National health expenditures are expected to hit $3.35 trillion this year, most of it spent on care for one person at a time: doctors’ visits, hospital stays, prescription drugs. But to really improve the health of Americans, two new studies suggest, we also need to aim for a culture of health in communities as a whole.
In one of two studies out last week in the journal Health Affairs, researchers found that deaths from preventable diseases, such as cardiovascular disease and diabetes, declined significantly over time in communities with tight-knit health networks, such as hospitals and community centers working together to promote exercise or track a flu outbreak. In the second, a team found that cohesive neighborhoods foster good mental health during adolescence, with life-long benefits for children who grow up there.
“Building a culture of health is about how we can get our communities to place greater value on health and well-being,” says Glen Mays at the University of Kentucky, author of the first paper on preventable deaths. “Communities and members of the public absolutely have a clear role in shaping the environment for health.”
Mays and colleagues analyzed survey data from local health officials in 360 communities around the country, collected by the National Longitudinal Survey of Public Health Systems in 1998, 2006, 2012, and 2014. Each official was interviewed about the roles and interactions of various health organizations in his or her community, including government public health agencies, hospitals, community health centers, nonprofit organizations, and more.
The researchers compared those community profiles to causes of death in each area. They found that in locations where many health organizations work together closely and actively to assess and engage a community’s health needs, there was a significant decline in deaths due to cardiovascular disease, diabetes, and influenza — all preventable illnesses. And while more affluent areas were more likely to have large health networks, the effect applies across all communities, says Mays. “There are a large number of communities that have attained these networks, even in low-resource areas.”
Still, the team concluded that less than half of the US population resides in communities with strong, interlinked health networks, so there is much work to be done.
In the second paper out last week, Louis Donnelly of Princeton University and coauthors used data from a long-term health study on 2,264 children born in US cities between 1998 and 2000. Based on interviews with parents and children, from birth to age 15, the team found that teenagers who grew up in neighborhoods with strong social bonds and neighbors that take action — say, by intervening when children fight in the street — experienced fewer depressive and anxiety symptoms than those from neighborhoods with less social cohesion. Again, the association was independent of neighborhood income.

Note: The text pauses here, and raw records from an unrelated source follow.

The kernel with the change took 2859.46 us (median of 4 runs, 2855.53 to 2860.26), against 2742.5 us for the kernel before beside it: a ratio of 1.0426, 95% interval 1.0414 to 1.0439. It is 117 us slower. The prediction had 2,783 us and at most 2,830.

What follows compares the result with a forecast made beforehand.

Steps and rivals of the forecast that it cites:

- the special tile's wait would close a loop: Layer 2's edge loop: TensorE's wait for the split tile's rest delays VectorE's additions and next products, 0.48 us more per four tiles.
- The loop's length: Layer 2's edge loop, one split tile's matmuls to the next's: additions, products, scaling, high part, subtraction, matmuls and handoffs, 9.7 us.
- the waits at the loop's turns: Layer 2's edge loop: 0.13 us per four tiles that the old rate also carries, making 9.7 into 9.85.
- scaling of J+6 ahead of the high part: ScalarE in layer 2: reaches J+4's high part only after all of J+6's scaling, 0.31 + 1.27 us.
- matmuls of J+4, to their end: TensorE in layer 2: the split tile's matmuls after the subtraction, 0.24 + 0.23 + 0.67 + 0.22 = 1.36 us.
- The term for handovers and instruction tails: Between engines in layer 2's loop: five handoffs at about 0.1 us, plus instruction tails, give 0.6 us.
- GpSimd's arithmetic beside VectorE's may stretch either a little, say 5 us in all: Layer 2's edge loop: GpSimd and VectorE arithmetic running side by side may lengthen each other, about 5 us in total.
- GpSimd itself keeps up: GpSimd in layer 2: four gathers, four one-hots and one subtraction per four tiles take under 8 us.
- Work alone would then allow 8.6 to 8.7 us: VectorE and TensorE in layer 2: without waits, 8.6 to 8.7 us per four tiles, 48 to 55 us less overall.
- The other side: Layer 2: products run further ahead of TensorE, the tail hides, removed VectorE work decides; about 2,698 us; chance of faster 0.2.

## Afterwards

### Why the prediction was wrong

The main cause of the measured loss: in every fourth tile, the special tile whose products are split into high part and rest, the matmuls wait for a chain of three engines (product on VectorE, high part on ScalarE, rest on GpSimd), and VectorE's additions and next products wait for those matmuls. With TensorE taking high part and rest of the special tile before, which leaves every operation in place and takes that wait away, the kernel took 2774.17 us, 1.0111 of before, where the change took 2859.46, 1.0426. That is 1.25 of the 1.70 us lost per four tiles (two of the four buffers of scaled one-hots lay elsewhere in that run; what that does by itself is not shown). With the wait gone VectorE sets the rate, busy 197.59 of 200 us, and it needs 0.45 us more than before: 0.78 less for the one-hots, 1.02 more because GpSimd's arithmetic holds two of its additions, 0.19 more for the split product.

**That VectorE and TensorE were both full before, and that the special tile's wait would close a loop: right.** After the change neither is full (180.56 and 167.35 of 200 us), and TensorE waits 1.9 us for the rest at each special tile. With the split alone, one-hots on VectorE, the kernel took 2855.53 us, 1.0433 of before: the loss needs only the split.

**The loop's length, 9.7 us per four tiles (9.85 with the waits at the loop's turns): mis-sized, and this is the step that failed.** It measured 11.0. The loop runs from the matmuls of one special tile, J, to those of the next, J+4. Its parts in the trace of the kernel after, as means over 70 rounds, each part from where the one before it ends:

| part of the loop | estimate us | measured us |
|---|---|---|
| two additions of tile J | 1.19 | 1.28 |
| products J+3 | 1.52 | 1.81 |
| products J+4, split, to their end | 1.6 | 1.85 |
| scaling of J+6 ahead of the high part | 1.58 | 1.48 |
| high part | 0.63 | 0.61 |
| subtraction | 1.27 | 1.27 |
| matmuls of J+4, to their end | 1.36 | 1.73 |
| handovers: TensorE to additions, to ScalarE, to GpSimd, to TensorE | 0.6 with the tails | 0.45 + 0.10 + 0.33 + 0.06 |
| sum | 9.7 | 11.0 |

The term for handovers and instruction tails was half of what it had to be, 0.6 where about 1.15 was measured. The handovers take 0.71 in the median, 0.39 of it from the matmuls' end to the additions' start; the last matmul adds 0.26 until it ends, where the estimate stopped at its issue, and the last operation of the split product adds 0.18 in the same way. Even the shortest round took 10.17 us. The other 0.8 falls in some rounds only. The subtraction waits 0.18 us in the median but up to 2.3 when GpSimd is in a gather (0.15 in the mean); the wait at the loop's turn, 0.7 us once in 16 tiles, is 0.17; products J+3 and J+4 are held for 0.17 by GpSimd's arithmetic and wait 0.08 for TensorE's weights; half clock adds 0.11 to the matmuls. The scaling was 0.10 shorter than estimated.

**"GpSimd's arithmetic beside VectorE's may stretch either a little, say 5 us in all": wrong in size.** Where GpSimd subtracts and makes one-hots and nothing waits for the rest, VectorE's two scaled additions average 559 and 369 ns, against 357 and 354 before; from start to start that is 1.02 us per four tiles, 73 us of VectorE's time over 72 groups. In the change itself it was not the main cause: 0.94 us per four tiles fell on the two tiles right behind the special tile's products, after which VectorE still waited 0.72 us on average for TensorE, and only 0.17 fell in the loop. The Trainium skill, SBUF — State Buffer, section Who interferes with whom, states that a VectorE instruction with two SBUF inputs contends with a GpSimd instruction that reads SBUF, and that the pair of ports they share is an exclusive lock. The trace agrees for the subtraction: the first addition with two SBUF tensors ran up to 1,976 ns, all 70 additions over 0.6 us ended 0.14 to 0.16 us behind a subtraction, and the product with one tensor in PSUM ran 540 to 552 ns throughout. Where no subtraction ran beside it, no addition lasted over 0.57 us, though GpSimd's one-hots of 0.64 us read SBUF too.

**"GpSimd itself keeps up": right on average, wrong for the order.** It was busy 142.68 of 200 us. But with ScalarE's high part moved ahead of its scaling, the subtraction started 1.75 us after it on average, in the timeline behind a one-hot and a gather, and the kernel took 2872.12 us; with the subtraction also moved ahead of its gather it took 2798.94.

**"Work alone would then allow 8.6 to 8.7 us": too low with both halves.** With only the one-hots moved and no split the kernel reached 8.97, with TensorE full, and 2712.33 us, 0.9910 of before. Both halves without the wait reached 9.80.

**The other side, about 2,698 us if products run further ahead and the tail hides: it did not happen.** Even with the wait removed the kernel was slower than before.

The results align with previous single-city studies in Chicago and Baltimore.
That reduction in depression and anxiety in youth is important because mental health problems during adolescence are a strong predictor for a person’s well-being as an adult, including their risk of drug addiction, unemployment, suicide attempts, and early parenthood. Health care professionals should be aware of such neighborhood dynamics when determining if a child is at risk for depression or anxiety, says Donnelly.
By focusing on a community as a whole, we can identify new ways to improve health for all the citizens, such as by supporting local health organizations, says Mays. “These are activities we know how to implement, and they are not very high-cost activities. It’s a matter of generating the will and the leadership.”